約爾和諾艾兒因為初相遇時的悸動進而相知,連串的命運流轉讓他們緊緊相依、卻也不斷錯過。「答應我,我們永遠都是朋友。好嗎?」諾艾兒流淌著淚告別這場糾葛多年的曖昧關係,也揮別另一個女人的未婚夫。但儘管隨後各自婚嫁、生兒育女,曾經的心動及過往回憶仍在彼此心裡迴盪不已,這些年來他們靠著聖誕卡片、生日賀電聯繫著友誼,直到約爾寫來一封信,內容簡潔,只有三行字,表示兩人的關係對彼此都不公平,要求她終止所有聯繫、自此斷絕往來……困惑而受傷的諾艾兒,講述著她與約爾之間的感情細節,試圖整理出約爾覺得必須終止這段友誼的原因。因為她做了什麼事還是說了什麼話嗎?因為約爾美麗的妻子艾妮妲嗎?還是因為一夜的激情和放縱,諾艾兒和約爾跨越了朋友之間的禁忌界線?

本書特色

★榮獲2006年麥肯納出版集團小說獎!

★出人意表、幽默十足、極具洞見的細膩筆觸,探討異性間的「純友誼」是否真能存在,絕對令讀者心動的作品!

作者簡介

蜜雪兒.凡奧.柯倫茲(Michele VanOrt Cozzens)

原是新聞記者、編輯兼報社專欄作家,目前在威斯康辛州的北林區(Northwoods)擁有並經營全世界第一家飛盤高爾夫(disc golf)休閒區。
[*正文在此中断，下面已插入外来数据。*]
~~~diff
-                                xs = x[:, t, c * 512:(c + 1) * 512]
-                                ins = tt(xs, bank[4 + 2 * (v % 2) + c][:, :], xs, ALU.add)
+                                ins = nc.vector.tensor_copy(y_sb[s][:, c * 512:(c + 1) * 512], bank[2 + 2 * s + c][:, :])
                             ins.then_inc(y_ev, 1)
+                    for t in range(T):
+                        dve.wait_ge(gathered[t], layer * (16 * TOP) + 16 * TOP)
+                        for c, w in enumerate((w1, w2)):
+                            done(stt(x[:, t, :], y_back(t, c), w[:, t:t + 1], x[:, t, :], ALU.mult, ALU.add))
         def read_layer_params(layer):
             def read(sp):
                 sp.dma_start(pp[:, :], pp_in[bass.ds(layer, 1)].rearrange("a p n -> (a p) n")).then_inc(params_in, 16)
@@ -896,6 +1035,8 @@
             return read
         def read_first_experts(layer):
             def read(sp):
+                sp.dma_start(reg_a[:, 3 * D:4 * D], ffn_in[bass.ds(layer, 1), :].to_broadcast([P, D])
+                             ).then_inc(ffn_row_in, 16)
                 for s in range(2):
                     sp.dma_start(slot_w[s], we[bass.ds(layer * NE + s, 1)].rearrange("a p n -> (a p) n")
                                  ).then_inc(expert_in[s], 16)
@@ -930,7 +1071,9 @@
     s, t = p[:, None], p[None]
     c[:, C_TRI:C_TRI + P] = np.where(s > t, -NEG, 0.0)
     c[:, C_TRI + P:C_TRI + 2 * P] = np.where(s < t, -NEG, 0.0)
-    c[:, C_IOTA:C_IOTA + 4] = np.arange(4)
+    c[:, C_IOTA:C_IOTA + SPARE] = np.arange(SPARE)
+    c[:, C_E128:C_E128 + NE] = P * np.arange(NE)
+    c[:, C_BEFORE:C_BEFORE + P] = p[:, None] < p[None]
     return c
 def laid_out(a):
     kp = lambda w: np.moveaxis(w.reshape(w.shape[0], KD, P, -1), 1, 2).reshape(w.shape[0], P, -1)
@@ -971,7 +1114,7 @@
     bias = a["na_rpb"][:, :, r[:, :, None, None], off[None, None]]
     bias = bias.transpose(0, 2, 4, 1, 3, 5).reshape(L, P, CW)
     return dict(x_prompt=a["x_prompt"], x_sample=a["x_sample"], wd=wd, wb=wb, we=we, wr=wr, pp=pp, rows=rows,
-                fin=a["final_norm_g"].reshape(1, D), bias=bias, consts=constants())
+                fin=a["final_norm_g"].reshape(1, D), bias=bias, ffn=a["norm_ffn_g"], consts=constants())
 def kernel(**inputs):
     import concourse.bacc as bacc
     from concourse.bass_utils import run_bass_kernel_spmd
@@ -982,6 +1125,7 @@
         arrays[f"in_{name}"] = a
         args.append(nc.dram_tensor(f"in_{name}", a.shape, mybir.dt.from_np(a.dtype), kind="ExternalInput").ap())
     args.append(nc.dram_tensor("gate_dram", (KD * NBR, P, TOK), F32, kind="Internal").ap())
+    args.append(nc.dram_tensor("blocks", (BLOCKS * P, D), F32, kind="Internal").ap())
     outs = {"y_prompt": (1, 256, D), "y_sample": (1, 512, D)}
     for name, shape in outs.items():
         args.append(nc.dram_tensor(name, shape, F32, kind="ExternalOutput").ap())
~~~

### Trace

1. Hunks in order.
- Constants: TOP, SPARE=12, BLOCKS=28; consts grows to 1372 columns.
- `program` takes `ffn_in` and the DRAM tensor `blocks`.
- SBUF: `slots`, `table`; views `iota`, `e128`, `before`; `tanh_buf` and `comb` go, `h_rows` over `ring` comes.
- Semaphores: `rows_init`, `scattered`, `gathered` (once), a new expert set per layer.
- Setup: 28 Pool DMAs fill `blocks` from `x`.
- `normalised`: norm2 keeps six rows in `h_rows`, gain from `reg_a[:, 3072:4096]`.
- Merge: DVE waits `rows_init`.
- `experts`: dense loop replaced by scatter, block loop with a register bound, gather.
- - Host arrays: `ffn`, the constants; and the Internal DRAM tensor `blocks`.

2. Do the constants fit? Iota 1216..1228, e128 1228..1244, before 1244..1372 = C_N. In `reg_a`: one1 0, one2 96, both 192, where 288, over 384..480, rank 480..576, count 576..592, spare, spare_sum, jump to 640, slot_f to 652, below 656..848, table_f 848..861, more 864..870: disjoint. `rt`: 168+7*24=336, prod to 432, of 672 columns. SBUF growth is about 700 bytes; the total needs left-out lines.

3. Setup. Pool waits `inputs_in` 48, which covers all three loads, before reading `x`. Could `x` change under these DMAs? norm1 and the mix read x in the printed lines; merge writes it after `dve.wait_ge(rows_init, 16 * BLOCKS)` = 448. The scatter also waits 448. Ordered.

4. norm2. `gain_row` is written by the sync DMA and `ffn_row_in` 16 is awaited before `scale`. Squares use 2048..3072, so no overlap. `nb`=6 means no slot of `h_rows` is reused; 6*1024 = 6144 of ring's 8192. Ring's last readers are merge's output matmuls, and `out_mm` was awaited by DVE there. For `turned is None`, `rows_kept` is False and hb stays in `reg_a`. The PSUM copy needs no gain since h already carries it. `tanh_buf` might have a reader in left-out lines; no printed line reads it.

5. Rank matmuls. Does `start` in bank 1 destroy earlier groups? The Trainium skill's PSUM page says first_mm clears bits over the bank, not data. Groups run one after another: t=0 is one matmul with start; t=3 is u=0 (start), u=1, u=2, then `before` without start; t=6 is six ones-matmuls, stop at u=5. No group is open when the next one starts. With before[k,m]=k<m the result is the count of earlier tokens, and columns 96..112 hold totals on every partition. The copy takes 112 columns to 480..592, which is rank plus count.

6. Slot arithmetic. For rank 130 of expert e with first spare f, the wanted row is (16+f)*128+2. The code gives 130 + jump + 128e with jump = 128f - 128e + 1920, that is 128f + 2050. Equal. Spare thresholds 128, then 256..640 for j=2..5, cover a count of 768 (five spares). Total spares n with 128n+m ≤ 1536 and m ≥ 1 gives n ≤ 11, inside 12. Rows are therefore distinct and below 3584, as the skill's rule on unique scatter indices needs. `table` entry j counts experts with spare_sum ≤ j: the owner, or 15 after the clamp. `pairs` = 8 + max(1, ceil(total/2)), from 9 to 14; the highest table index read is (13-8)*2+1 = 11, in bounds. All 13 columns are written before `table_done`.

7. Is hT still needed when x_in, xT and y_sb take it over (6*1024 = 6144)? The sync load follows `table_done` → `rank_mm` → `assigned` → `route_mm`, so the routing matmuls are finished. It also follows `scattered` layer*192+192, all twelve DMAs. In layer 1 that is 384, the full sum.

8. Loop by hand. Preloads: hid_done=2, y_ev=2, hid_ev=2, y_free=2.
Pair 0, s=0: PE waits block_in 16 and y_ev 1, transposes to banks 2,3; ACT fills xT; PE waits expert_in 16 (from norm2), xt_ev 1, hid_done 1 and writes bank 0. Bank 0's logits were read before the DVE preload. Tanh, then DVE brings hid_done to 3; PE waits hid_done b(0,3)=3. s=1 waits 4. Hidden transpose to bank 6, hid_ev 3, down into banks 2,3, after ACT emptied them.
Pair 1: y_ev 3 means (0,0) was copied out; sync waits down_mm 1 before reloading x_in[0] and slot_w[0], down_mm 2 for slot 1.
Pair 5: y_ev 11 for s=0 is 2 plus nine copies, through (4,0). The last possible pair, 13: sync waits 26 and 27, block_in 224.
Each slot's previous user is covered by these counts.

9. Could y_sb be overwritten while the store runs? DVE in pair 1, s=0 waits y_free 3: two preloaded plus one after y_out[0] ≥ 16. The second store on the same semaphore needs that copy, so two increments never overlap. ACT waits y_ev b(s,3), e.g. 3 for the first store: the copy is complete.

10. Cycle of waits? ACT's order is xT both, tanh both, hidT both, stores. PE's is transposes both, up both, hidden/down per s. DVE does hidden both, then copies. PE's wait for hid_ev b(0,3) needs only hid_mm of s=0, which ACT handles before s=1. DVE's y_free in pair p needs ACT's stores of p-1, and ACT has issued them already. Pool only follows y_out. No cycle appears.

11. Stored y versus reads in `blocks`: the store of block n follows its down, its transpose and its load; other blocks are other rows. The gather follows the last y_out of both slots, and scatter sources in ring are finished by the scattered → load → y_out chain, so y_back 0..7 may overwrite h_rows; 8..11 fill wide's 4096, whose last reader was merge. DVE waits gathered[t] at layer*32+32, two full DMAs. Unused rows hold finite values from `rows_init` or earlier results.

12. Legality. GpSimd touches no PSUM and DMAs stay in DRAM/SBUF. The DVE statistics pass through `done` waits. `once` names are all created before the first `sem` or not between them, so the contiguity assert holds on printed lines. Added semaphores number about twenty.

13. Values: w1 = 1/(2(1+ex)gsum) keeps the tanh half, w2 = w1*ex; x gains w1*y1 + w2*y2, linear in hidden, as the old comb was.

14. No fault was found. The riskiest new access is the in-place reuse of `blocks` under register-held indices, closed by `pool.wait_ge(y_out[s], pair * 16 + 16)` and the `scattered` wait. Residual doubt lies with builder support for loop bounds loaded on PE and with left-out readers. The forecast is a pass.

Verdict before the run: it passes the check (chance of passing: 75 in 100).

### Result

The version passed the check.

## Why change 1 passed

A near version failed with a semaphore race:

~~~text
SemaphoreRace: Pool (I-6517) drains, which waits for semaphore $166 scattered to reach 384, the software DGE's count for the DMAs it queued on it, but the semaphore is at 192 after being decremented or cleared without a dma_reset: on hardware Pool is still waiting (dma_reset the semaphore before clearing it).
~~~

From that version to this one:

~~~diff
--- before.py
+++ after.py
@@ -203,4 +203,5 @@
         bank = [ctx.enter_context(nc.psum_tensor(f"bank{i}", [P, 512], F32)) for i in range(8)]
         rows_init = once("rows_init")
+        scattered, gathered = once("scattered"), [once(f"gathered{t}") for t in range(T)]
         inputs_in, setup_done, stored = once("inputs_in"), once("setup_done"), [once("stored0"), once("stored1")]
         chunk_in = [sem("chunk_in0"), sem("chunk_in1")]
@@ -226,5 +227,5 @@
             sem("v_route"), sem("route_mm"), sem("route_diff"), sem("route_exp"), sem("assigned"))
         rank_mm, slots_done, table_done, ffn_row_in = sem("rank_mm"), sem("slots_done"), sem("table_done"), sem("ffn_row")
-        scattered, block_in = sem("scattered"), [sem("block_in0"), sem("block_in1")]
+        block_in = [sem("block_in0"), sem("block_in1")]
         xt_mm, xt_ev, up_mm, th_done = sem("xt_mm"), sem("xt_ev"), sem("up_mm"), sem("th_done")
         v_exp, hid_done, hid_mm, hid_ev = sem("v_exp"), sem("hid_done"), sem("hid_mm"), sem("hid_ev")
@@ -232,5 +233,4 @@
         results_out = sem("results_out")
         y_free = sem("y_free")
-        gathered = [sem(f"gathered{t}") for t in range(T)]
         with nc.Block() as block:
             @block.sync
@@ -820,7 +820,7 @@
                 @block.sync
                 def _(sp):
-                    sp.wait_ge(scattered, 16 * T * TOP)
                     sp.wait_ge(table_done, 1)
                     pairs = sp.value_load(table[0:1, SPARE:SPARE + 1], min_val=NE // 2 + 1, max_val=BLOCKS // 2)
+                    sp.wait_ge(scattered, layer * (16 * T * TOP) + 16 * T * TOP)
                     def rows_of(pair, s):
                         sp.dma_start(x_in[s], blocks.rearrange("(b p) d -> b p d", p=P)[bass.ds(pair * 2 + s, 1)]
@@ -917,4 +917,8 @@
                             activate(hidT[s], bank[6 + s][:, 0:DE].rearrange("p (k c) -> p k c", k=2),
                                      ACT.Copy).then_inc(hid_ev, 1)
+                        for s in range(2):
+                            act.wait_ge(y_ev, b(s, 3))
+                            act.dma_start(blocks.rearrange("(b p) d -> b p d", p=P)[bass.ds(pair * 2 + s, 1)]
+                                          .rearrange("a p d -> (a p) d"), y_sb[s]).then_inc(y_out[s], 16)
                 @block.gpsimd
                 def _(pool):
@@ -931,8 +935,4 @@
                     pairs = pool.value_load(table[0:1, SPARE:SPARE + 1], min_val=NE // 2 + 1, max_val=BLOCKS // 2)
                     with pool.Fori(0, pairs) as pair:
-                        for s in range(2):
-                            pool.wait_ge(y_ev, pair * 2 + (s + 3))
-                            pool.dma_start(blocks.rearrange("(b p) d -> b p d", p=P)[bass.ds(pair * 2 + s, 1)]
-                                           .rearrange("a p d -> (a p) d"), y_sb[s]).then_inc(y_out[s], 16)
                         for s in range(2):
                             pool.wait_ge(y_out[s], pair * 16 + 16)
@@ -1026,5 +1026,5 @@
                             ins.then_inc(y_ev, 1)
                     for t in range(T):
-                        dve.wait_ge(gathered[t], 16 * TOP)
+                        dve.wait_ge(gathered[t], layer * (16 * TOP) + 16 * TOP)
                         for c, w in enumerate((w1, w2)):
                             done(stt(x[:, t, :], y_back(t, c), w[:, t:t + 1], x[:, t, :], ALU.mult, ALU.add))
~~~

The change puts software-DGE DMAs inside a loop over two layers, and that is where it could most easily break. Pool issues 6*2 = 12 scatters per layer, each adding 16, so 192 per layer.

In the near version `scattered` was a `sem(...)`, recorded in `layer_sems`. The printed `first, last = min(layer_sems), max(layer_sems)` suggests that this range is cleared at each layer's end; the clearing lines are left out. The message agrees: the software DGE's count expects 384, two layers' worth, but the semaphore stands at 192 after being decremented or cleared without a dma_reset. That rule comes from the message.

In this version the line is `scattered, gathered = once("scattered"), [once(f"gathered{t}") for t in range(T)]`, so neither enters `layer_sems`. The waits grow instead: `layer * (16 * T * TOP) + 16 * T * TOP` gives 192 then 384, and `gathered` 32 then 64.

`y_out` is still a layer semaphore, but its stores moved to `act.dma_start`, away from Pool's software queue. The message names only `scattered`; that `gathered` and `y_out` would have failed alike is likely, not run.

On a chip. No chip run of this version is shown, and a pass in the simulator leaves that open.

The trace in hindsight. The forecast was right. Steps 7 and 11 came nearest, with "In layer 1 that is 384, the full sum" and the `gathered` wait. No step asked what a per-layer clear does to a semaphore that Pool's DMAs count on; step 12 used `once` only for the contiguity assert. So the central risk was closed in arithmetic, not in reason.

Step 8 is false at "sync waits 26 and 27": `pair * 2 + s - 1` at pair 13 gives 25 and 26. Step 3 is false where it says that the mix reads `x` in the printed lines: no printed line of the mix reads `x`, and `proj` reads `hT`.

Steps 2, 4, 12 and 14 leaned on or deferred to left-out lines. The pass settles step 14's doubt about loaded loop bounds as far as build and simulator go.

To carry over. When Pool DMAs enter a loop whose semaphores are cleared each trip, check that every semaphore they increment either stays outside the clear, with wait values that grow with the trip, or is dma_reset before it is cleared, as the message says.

她跟丈夫和兩個女兒住在一起,四個人有時住在威斯康辛州的佛蘭波湖(Lac du Flambeau),有時住在亞歷桑納州的土桑市。這是她的首本小說,獲2006年麥肯納出版集團小說獎。另著有《It’s Not Your Mother’s Bridge Club》,其他非文學類著作包括《I’m Living Your Dream Life: The Story of a Northwoods Resort Owner》與《The Things I Wish I’d Said》。

譯者簡介

繆靜芬

政大西洋語文學系畢業,從事翻譯工作十多年,曾在電子公司上班,目前為專職翻譯。譯有臺英社「知性之旅」系列旅遊叢書、《阿根廷,別為我哭泣!》、《愛與規範不衝突》、《究竟誰殺了誰?》、《天氣改變了歷史》、《無所不在的石油經濟》、《祕密沒說完的事》、《失蹤》、《學會情緒平衡的方法2》等。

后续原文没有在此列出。